The most interesting comments weren’t anonymous, but signed ‘Anne Snapphane’, Annika’s arch-enemy and former friend who was now an editor at mediatime. She had written an account of the editor-in-chief’s hypocrisy that was magnificently sharp and to the point. She described what it was like working at the Even
ing Post, how reporters were pressured to exaggerate and lie (misrepresentation and distortion were described as ‘stylistic matters’), how Schyman had ruled the newsroom using nepotism and an iron fist. She also took the chance to give Annika a passing kicking, describing her as Schyman’s most prominent henchperson, the one most slavishly devoted to the Evening Post’s rancid policies …
There was a knock on his door, and Thomas jumped so hard that his hook hit the keyboard. He quickly clicked to hide Snapphane’s embittered rant and leaned over his work on the investigation. ‘Come in!’

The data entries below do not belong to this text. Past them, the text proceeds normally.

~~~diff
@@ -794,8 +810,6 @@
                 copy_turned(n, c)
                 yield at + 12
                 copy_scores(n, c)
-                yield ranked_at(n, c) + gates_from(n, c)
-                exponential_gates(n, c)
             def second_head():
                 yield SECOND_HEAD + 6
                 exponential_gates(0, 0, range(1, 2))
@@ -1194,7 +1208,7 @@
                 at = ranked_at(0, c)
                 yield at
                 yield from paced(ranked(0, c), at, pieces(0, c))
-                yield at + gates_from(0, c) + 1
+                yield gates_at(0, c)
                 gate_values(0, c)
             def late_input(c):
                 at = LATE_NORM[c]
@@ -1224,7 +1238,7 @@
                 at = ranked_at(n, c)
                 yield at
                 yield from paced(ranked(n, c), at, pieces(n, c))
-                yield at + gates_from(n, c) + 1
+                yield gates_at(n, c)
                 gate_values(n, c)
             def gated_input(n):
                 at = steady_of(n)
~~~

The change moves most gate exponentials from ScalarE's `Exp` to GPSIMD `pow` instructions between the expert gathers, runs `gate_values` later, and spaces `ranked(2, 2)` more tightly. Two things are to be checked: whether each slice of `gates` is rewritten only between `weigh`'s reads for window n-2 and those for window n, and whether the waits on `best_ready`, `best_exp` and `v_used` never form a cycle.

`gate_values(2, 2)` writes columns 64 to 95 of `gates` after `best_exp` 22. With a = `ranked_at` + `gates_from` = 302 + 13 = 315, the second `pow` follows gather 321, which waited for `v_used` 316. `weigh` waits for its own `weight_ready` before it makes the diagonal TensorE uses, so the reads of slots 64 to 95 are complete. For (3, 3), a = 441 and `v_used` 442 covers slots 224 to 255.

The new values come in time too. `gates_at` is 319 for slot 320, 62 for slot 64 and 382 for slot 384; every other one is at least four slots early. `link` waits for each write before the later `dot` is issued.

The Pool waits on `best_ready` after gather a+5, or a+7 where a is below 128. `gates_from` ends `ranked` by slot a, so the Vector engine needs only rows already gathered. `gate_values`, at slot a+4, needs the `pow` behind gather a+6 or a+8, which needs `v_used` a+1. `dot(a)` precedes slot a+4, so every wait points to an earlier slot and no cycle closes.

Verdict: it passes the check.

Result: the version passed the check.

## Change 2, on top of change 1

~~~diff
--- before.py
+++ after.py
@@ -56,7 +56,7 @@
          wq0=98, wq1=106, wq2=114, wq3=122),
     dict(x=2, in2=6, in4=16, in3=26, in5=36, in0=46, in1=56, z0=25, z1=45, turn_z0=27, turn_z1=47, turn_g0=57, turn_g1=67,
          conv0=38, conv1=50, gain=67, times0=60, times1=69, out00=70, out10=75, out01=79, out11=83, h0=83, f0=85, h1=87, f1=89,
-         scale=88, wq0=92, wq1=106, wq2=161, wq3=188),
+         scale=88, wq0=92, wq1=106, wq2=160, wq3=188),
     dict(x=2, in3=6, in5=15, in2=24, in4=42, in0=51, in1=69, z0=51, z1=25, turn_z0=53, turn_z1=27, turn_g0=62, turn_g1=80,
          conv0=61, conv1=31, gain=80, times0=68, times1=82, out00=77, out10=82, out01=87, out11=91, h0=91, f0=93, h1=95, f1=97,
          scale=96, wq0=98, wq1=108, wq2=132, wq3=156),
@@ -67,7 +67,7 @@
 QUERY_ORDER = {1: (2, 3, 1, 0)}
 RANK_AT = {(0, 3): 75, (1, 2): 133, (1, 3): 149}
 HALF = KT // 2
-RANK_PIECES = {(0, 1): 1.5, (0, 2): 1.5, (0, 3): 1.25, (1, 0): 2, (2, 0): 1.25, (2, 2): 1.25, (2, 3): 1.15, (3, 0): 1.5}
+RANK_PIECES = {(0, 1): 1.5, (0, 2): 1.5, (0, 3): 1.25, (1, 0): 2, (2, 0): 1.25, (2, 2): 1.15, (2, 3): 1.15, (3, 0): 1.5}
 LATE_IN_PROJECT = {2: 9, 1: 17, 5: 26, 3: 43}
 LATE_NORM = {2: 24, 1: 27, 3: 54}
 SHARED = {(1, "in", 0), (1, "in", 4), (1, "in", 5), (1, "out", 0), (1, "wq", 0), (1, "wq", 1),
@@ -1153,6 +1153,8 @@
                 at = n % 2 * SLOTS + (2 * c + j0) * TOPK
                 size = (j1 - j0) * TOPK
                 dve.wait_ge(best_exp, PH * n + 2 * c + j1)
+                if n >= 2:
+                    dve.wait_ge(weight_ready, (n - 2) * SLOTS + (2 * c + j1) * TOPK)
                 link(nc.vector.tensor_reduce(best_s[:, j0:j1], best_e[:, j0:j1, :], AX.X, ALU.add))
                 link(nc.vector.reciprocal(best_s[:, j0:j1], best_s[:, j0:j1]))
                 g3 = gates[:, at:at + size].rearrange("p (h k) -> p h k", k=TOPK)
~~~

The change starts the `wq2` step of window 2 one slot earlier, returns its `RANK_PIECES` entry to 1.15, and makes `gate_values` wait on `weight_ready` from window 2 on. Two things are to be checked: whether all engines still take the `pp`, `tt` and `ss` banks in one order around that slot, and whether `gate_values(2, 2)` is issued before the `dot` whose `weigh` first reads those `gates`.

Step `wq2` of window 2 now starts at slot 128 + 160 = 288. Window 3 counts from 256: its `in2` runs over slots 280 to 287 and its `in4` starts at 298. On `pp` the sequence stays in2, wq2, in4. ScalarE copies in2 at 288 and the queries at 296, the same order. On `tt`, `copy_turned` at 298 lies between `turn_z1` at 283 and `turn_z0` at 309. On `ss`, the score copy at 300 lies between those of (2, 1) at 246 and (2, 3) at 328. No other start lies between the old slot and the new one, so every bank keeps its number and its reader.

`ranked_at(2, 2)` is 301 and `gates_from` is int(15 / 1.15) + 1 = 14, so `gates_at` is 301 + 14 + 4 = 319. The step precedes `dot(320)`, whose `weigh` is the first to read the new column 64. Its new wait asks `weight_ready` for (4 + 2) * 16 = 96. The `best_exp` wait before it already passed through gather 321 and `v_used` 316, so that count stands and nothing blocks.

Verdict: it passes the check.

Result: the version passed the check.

Cramne, his boss, put his head round the door. He probably didn’t dare come in – perhaps he thought disability was contagious.
‘Hello, old man, how are you?’
Thomas smiled weakly. ‘Thanks,’ he said. ‘Well, things are moving forward. I’m waiting for a response from the Spaniards …’
Cramne opened the door a little wider. ‘I mean with you … You were off sick for a few days?’
He forced himself to swallow the angry retort that was on the tip of his tongue. ‘Just a cold,’ he said. ‘Nothing serious.’
‘Do you fancy lunch today? Fairly early? A few of us are thinking of heading to the Opera Bar.’
Ah, so they’d decided to make a collective show of sympathy towards the cripple. He shrugged his shoulders. ‘That sounds really great, but I’ve got a conference call booked with the Greeks at half past eleven and then …’
Cramne raised his hands in a gesture that showed he was both disappointed and disingenuously impressed. ‘Okay,’ he said. ‘Just say the word if it gets postponed or something. Those Greeks do have a tendency not to come up with the goods …’
Thomas laughed politely at the lame witticism until the door was closed. Then he sighed. Now he was going to have to organize a bloody conference call. What could they discuss this time?